Um 1960 herum erreichte Hottes Karriere ihren Höhe- und Wendepunkt. Er hatte in Georg Tresslers „Totenschiff“ einen starken Eindruck hinterlassen und als „Felix Krull“ gezeigt, dass er auch komisch sein kann. Jetzt wollte er nach Amerika. In den „Glorreichen Sieben“ spielte er neben Yul Brynner und Steve McQueen. Dann holte ihn Billy Wilder für „Eins, zwei, drei“. Was für eine Chance! Es wurde, nach den „Halbstarken“, der zweite große Film seines Lebens. Horst Buchholz war diesmal beides, halbstark und komisch. Dass er als Typ weicher war als James Dean, dass man das bis in den Tod Kompromisslose nicht ganz so leicht abnahm: In dieser Rolle war es genau richtig. Er spielte einen überzeugten Kommunisten, der sich im geteilten Berlin in eine Coca-Cola-Filialleiters-Tochter verliebt, sozusagen in den fleischgewordenen, in Sinnlichkeit verwandelten Kapitalismus.

„Eins, zwei, drei“ war wunderbar, aber nie ist ein so wunderbarer Film zu einer so unpassenden Zeit herausgekommen. Plötzlich wurde die Mauer gebaut, und niemand wollte eine leichte, ironische, augenzwinkernde Geschichte über den Ostwestkonflikt sehen. Die herrschende Stimmung war tragisch, wütend, ratlos, jedenfalls nicht komisch. Das war ein großes Pech für Billy Wilder, aber vielleicht ein noch größeres für Horst Buchholz. „Eins, zwei, drei“ wurde erst viele Jahre später ein Hit.

Horst Buchholz musste in den kommenden Jahrzehnten im internationalen Kino sehr oft den Nazi spielen und im deutschen Fernsehen den Liebhaber mit den grauen Schläfen, außerdem war er ein Spezialist für die Darstellung historischer Persönlichkeiten: Marco Polo, Cervantes, Johann Strauß. Er war fast immer gut im Geschäft, er hat wirklich in sehr vielen Filmen aus vielen verschiedenen Ländern mitgespielt. Aber die Erinnerung an ihn als Person, an „Eins, zwei, drei“ und an die „Halbstarken“, wird den Ruhm von „Mörderbienen greifen an“ oder „Im Wendekreis der Begierde“ bei weitem überstrahlen. Wim Wenders setzte ihn als amerikanischen Gangster ein, das war „In weiter Ferne, so nah“ und sah schon fast wie ein Schlusspunkt aus. Aber Horst Buchholz hatte noch einen großen Film vor sich.

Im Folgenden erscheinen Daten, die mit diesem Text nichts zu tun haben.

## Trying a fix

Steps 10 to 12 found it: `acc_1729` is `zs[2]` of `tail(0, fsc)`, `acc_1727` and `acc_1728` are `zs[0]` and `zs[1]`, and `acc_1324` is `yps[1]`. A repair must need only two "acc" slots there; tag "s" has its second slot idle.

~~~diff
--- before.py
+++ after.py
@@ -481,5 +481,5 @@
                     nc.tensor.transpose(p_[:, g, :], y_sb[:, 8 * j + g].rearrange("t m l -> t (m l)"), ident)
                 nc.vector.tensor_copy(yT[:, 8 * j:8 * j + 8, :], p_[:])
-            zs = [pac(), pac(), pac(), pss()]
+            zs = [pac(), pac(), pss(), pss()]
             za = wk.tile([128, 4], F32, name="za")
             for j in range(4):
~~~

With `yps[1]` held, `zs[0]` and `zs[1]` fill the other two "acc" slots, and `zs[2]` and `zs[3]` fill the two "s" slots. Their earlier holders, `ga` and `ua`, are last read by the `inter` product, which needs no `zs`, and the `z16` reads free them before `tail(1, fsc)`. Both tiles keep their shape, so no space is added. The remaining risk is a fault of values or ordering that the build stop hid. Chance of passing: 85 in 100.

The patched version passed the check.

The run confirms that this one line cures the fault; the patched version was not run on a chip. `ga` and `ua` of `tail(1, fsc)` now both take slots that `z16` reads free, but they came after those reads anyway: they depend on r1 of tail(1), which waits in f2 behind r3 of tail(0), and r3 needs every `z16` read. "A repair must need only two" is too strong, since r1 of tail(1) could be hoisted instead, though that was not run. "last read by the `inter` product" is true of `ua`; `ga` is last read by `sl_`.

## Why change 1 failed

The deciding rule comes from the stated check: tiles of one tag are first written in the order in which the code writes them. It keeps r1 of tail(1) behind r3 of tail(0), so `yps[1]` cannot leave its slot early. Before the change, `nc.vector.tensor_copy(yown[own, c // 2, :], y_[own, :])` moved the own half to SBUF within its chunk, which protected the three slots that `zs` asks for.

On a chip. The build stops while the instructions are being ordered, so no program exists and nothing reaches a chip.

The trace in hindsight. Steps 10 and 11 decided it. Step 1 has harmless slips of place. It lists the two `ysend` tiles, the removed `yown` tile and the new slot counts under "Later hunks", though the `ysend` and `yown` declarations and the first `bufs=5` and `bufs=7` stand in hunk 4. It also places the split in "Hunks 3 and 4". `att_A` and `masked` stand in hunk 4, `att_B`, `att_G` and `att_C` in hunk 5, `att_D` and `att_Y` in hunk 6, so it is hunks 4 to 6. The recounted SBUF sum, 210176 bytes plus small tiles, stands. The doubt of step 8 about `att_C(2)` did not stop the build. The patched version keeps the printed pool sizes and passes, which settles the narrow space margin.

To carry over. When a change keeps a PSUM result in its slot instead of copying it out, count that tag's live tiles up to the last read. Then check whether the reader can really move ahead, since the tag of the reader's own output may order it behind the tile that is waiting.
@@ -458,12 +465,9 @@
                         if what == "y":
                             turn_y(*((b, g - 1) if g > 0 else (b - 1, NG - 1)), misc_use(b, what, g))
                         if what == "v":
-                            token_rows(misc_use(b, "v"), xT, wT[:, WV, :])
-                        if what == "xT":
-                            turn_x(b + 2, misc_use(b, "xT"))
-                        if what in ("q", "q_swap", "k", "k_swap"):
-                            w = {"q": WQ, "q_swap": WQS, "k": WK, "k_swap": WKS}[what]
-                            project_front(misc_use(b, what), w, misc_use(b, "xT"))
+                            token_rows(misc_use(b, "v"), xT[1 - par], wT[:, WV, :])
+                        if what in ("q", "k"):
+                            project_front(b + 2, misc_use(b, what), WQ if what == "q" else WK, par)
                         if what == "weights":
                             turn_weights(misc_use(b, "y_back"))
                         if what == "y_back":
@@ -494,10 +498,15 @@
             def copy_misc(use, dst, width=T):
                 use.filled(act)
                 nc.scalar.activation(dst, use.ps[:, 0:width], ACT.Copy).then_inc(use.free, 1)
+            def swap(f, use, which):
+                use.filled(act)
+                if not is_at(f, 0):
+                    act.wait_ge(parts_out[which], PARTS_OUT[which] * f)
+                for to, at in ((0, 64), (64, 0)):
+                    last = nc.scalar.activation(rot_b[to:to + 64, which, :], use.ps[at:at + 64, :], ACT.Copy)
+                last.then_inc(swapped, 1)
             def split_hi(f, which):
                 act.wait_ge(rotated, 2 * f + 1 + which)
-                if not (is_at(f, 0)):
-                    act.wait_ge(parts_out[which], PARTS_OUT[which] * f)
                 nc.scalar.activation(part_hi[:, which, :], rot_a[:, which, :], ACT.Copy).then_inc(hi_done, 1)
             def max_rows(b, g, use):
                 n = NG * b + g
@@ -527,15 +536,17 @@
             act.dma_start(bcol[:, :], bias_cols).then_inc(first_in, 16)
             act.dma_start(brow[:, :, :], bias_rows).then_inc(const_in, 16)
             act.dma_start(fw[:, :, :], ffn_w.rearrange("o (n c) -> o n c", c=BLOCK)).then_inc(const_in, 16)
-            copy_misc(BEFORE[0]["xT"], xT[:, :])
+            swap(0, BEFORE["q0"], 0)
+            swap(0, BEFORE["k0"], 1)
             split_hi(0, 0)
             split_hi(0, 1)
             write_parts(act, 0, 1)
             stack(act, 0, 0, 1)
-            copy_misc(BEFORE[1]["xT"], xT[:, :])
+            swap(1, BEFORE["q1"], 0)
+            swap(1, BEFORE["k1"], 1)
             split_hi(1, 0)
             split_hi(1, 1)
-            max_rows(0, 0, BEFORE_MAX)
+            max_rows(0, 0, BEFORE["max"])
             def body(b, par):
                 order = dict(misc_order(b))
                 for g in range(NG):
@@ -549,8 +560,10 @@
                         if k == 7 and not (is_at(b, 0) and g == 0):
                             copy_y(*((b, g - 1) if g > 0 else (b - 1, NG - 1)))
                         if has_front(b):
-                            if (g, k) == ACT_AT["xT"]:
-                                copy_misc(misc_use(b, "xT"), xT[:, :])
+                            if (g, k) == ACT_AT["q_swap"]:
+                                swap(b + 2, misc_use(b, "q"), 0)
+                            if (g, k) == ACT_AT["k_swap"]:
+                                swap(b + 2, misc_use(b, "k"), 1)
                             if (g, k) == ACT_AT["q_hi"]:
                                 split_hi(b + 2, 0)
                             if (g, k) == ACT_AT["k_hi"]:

Roberto Benignis „Das Leben ist schön“ ist eine Komödie. Man muss sich diese Handlung vorstellen: Ein jüdischer Vater kommt mit seinem Sohn in ein KZ, er versteckt das Kind und wird kurz vor der Befreiung erschossen. Dem Sohn spielt er die ganze Zeit etwas vor. Alles sei nur ein Spiel, die Nazis seien nicht wirklich böse. Denn er will die Seele des Kindes retten. Es ist tatsächlich eine glaubwürdige Komödie, und Horst Buchholz spielt darin einen gutmütigen SS-Offizier. Er ist nicht böse, nur gleichgültig. Er hat nichts gegen den Juden, er mag ihn sogar. Es fällt ihm nur nicht ein, ihm zu helfen. Er ist ganz in sich selbst versponnen, ein zerstreuter Geistesmensch. Buchholz spielt ihn so, dass er wie ein Spiegelbild des deutschen Bürgertums aussieht, das 1933 resigniert aufgab. So hat er tatsächlich beides verkörpert: die Rebellion und die Resignation. Den Nazivater und den Rebellensohn. Und in beiden Rollen war er gut. Nicht viele Schauspieler sind einen so weiten Weg gegangen.